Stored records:
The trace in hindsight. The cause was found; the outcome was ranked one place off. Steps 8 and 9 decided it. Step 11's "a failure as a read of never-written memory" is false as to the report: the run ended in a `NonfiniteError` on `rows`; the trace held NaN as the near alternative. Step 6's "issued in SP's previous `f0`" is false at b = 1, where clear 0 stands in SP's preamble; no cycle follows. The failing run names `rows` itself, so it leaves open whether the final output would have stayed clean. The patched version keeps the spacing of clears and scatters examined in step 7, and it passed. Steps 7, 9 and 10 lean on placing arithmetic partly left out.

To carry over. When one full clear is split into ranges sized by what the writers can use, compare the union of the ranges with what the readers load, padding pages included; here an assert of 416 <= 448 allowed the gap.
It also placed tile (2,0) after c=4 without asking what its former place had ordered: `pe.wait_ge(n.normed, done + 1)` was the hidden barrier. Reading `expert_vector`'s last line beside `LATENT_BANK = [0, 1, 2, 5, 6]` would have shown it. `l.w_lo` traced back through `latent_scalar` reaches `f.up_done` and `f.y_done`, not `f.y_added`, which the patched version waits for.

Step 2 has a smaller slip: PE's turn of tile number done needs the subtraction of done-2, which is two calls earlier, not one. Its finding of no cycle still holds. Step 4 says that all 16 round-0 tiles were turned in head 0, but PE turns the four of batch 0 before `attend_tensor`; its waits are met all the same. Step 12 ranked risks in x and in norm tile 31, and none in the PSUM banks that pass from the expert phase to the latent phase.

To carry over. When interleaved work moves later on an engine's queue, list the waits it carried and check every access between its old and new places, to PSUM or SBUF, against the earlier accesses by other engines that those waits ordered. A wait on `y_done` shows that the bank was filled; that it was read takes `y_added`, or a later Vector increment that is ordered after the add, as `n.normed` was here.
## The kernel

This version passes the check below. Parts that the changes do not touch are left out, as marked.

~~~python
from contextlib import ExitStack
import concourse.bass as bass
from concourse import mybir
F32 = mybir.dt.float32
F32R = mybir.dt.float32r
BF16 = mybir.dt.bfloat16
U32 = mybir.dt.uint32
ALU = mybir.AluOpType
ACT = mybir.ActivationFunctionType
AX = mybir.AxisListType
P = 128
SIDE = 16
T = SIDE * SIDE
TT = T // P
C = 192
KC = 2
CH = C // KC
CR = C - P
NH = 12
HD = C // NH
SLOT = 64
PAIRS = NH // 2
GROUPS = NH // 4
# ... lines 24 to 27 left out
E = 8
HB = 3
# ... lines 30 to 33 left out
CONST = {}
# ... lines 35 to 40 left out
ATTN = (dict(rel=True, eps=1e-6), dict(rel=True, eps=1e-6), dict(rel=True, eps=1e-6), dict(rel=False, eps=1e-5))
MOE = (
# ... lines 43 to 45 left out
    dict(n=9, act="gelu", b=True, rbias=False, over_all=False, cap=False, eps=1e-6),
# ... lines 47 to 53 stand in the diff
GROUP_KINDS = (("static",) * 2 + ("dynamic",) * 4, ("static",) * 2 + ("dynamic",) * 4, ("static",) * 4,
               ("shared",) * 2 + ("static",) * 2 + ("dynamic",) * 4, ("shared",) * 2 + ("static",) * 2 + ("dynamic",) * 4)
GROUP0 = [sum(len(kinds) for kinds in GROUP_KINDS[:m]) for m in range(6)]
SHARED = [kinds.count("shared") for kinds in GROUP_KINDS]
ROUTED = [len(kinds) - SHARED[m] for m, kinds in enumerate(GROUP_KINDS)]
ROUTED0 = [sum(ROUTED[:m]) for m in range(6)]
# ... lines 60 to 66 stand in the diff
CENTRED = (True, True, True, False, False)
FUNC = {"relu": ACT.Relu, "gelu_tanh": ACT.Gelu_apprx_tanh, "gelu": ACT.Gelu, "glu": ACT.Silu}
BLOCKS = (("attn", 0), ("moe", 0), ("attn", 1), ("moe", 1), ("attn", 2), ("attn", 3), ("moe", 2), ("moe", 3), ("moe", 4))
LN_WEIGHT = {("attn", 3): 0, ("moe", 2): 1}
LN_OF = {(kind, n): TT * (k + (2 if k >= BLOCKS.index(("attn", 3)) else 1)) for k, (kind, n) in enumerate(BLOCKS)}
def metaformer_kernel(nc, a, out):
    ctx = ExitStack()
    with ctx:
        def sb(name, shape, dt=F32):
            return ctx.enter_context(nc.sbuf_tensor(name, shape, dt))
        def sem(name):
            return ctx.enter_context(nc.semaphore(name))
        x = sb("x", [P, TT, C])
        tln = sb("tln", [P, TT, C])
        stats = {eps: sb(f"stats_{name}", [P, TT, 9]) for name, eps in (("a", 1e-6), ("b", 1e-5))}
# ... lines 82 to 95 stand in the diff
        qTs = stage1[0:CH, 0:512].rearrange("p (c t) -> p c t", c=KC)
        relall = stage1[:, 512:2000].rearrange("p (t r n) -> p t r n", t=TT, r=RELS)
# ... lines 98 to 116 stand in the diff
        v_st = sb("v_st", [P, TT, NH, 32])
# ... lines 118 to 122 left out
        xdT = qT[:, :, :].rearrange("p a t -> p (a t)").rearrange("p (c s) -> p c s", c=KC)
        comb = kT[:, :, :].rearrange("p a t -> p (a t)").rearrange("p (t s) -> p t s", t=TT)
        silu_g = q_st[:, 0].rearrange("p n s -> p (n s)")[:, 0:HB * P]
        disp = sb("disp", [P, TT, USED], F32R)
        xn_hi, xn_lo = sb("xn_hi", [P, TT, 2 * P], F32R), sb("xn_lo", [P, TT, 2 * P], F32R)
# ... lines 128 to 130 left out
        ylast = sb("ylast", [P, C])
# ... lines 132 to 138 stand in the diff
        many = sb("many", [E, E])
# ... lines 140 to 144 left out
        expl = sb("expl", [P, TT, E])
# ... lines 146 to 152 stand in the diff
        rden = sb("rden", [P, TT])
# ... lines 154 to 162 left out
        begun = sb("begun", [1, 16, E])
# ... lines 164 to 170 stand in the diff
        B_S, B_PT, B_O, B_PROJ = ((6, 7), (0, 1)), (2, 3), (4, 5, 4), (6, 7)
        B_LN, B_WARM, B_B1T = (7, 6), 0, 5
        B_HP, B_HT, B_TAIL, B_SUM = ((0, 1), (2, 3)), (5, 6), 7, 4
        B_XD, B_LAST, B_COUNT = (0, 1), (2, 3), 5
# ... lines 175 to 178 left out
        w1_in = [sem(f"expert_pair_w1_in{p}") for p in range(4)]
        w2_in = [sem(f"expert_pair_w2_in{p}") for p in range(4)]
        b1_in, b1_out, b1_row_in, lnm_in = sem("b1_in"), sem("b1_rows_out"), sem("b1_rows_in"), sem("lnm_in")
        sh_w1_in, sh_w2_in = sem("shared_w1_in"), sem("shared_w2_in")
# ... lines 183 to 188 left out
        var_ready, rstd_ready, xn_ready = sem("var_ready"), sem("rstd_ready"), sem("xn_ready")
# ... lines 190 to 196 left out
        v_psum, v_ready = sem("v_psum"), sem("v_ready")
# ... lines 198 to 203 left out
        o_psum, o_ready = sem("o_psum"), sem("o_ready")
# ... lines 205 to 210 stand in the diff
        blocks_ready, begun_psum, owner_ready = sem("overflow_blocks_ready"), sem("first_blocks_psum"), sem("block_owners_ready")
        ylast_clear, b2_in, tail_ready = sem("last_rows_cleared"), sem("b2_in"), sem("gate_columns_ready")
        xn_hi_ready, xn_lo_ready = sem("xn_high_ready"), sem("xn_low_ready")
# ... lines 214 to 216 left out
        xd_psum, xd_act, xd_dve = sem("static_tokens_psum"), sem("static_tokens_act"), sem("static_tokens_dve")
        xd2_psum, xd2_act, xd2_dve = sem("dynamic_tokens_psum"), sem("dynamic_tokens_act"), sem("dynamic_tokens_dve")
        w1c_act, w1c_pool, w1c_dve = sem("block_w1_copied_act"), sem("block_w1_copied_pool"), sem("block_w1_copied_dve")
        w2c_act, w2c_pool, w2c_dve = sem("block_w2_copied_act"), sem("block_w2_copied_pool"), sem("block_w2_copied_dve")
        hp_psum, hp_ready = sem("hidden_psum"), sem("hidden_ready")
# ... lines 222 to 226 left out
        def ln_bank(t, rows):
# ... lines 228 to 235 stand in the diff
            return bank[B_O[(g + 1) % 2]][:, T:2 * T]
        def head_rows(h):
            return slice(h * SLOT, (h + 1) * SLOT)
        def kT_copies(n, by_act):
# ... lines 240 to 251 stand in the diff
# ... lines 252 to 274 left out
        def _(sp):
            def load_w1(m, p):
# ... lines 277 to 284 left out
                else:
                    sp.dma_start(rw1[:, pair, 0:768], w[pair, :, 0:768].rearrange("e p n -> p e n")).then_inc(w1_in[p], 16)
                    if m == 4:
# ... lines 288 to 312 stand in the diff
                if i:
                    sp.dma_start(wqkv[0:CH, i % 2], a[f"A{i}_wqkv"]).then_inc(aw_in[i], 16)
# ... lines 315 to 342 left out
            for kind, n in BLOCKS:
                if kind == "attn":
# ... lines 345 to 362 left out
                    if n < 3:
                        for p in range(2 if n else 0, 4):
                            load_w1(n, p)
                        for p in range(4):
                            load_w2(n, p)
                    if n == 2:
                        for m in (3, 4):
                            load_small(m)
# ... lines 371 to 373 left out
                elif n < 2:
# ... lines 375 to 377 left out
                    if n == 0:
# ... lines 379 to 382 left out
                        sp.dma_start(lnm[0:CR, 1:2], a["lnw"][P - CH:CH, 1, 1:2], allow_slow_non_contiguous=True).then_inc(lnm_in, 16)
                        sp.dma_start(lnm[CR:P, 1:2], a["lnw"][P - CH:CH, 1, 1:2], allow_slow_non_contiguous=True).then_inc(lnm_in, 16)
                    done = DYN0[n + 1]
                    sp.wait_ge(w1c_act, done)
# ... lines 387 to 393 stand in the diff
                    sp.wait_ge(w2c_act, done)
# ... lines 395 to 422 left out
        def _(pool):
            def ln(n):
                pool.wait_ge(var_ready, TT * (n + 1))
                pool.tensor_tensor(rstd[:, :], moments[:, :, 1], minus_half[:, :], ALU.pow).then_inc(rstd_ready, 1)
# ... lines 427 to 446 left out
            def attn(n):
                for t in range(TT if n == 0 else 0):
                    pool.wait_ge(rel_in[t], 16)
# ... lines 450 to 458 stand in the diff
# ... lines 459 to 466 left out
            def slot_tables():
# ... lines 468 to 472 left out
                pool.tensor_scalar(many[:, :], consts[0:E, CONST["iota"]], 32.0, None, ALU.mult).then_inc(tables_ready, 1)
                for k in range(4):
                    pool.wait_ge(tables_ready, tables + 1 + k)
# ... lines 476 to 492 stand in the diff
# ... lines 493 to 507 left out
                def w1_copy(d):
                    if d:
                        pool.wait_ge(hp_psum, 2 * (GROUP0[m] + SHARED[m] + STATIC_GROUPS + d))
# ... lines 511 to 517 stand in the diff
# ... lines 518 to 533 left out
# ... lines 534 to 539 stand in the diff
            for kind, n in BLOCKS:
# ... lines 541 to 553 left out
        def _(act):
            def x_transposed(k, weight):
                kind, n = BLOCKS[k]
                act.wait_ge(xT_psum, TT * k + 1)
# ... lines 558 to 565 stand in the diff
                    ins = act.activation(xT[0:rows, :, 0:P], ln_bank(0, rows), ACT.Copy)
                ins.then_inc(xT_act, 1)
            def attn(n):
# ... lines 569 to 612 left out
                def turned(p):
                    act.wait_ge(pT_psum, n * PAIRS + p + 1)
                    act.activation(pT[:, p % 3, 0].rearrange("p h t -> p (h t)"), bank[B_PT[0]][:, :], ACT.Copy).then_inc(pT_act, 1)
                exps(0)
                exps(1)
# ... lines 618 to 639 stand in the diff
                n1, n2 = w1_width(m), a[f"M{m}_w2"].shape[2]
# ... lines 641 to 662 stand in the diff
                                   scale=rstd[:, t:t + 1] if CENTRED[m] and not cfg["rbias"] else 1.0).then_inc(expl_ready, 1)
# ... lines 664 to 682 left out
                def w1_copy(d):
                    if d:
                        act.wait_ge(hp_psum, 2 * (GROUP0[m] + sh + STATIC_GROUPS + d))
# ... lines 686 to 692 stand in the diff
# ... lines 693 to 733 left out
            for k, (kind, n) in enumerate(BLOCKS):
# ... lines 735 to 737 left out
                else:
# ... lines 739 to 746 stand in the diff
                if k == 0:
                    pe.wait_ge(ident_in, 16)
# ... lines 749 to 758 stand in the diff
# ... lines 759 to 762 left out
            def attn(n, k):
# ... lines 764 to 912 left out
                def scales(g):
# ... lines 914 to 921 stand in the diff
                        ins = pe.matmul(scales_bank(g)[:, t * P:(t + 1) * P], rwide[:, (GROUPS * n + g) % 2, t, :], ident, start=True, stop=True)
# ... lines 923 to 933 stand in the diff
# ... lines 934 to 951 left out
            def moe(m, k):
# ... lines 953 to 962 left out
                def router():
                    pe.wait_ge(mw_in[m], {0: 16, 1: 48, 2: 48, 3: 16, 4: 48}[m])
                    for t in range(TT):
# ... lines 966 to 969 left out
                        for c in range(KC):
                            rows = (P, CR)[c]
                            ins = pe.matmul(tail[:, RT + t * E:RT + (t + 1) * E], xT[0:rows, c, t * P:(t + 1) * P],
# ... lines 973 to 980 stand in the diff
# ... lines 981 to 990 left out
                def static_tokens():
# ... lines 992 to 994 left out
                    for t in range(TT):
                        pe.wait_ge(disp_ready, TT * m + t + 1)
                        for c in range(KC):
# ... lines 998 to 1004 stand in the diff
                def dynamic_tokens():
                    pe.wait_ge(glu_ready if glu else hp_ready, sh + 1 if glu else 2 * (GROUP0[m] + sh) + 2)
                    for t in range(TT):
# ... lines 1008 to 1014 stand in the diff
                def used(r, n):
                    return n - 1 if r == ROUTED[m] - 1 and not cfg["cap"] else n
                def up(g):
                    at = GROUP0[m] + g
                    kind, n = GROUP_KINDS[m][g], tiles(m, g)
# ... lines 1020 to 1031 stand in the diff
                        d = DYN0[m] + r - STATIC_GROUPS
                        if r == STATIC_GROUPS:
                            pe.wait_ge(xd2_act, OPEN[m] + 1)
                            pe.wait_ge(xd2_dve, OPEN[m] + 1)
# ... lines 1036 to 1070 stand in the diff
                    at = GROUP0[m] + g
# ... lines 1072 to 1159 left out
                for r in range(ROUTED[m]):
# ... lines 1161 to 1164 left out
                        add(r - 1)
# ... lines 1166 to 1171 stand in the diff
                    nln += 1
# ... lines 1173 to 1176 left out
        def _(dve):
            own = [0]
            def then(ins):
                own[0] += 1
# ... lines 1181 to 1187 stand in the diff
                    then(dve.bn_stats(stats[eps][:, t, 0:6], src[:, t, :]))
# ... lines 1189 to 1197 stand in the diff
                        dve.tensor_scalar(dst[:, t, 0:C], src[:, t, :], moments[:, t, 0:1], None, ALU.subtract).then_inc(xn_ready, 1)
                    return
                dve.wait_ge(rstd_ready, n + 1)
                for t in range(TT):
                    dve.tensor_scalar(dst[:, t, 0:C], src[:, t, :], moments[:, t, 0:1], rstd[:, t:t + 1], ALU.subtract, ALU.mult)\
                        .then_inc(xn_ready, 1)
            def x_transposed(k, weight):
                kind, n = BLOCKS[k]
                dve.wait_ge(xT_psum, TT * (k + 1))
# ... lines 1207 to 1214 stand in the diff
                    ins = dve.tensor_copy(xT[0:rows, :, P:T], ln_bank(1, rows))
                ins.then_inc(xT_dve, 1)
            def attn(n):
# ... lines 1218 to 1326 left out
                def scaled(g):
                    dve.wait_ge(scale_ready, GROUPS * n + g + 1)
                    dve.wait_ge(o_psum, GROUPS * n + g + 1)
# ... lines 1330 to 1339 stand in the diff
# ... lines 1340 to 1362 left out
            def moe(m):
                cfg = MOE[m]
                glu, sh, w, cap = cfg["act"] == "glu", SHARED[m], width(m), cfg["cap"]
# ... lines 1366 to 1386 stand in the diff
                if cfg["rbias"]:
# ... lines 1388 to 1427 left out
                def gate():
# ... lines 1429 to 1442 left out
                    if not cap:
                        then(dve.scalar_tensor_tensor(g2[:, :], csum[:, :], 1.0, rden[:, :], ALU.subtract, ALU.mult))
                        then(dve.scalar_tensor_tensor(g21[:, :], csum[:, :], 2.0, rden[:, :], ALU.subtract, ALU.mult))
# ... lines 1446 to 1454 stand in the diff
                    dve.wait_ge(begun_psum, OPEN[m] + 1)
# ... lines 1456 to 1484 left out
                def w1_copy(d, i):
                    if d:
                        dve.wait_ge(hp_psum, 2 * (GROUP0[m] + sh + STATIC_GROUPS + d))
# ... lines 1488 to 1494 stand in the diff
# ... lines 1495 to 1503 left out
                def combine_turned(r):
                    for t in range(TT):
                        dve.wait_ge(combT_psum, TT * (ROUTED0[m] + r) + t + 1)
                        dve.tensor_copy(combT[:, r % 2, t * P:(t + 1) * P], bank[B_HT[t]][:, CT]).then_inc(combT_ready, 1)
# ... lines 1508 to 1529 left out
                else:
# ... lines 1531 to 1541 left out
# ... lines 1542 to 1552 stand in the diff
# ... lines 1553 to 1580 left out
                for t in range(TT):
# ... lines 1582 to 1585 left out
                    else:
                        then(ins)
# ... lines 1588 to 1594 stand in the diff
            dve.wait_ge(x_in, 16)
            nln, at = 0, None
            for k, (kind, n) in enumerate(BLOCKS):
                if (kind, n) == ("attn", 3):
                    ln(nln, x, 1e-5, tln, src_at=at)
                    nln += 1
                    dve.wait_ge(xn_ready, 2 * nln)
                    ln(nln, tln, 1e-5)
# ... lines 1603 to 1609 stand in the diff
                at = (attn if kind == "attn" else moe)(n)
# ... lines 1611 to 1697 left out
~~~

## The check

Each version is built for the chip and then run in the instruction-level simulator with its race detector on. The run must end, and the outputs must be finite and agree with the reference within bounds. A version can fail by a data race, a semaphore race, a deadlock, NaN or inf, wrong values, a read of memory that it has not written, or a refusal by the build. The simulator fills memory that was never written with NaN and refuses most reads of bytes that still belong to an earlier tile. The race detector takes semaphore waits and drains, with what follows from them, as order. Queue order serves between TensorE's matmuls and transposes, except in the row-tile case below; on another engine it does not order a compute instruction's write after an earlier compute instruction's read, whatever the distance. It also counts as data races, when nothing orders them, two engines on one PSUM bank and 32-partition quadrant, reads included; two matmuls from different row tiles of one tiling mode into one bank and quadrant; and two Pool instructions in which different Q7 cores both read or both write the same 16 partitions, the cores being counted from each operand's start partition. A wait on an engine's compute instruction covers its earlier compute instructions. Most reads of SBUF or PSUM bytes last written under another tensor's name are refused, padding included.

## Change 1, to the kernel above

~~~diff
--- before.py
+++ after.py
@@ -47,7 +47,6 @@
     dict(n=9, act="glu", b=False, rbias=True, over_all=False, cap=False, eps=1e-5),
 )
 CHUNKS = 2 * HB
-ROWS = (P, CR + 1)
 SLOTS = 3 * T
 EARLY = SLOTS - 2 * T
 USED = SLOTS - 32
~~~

» Task description
Which lines of the data contain the string "carry"? Copy each of them.

» Reply
To carry over. When one full clear is split into ranges sized by what the writers can use, compare the union of the ranges with what the readers load, padding pages included; here an assert of 416 <= 448 allowed the gap.
To carry over. When interleaved work moves later on an engine's queue, list the waits it carried and check every access between its old and new places, to PSUM or SBUF, against the earlier accesses by other engines that those waits ordered. A wait on `y_done` shows that the bank was filled; that it was read takes `y_added`, or a later Vector increment that is ordered after the add, as `n.normed` was here.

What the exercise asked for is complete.